Early in my professional career I was given the opportunity to work abroad in England for a two-year assignment. My decision to take this assignment has been the best decision, greatly impacting my life. Yet at the beginning of my journey, when the opportunity was in front of me, I hesitated.
What stopped me from immediately saying yes?
For starters, I had never been to England, so I had a million questions running through my mind. For anyone considering travel to a foreign country, I suspect you will have very similar questions racing through your head.
- Will I be safe to live alone in a foreign country?
- What happens if there is a family emergency back at home?
- What type of food will there be?
- Will I establish friendships?
- How much is rent?
- What transportation options do I have locally?
- Is this a good time to move?
- How will I sell my house?
- How will I stay connected with family and friends?
- What if I don’t drink tea?
I was fortunate that my employer offered me a "look-see trip.” This was an opportunity to visit the office, meet my prospective colleagues, tour the city, look for housing and answer many of my questions before actually moving there. After this initial trip I only had one more question: would I regret things later if I decide to stay home? YES! You only live once; let’s go abroad!
My assignment was extended numerous times at my request and after four years, I returned back to the USA permanently. I was a changed person with a new personality and global perspective.
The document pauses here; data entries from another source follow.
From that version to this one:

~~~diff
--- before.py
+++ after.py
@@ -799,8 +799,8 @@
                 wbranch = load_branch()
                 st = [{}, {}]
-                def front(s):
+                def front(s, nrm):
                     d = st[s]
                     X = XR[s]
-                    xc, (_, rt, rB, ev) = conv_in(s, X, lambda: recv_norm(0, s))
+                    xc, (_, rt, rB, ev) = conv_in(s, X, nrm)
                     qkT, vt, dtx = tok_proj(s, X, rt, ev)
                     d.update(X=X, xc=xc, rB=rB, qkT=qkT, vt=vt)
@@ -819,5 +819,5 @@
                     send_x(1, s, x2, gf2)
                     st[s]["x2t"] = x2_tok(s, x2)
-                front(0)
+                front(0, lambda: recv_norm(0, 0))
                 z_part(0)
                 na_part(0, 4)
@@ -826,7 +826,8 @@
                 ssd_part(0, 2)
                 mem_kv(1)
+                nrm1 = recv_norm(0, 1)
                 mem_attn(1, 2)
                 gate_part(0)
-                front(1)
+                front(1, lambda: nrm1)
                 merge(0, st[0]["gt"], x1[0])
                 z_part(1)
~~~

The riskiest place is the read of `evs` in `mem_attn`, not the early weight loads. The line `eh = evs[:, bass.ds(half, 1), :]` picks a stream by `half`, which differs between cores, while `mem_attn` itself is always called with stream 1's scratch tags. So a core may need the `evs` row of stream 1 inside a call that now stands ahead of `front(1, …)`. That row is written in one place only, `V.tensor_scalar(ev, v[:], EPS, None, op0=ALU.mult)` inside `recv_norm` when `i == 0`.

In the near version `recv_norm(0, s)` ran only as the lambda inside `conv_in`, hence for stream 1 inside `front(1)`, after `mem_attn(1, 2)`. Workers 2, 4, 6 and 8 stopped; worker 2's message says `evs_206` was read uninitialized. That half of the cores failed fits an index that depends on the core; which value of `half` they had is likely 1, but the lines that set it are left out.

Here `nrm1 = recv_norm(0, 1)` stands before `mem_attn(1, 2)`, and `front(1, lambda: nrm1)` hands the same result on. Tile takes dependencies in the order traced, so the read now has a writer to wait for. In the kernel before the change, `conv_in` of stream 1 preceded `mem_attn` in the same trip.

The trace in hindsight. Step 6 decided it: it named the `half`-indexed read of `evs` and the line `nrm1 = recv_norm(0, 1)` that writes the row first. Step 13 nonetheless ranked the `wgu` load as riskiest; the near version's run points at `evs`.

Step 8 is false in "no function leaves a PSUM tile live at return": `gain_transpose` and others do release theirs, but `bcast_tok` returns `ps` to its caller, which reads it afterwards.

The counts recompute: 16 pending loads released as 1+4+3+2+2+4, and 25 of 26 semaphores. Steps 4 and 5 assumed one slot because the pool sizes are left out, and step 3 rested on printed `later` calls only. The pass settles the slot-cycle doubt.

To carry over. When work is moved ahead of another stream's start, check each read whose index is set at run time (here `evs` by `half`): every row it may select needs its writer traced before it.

My family relationships were stronger as our limited time together became precious quality time. When I lived abroad current technology options such as international text messaging, FaceTime, Instagram, FaceBook, and Snapchat did not exist. Technology has made great strides recently, which is usually to the advantage of travelers. My only communication options to the USA, when in England, were a landline telephone or email. Seriously.
My advice to anyone preparing to live abroad:
- Enjoy the ability to walk in someone else’s shoes.
- Soak up culture and social norms that are found in daily living to find hidden treasures about where you are.
- Take a quick read through country history and current political climate before you go.
- Be modest, respectful, and curious.
- Learn about historical events and other countries' perspectives
- Appreciate your work/life balance
- Think about your spending in local cost of living norms
- Re-frame your perspective: British do not drive on the “wrong” side of the road - they drive on the “other” side of the road
Are you still struggling to decide: should I stay or should I go?
Let me ask you. What is the worst-case scenario? Perhaps you don't have the best experience, but you've had a new experience.
It will change you. It will inspire you.
You might even encounter my favorite lesson; that a cuppa tea with a friend really does solve all of life’s problems.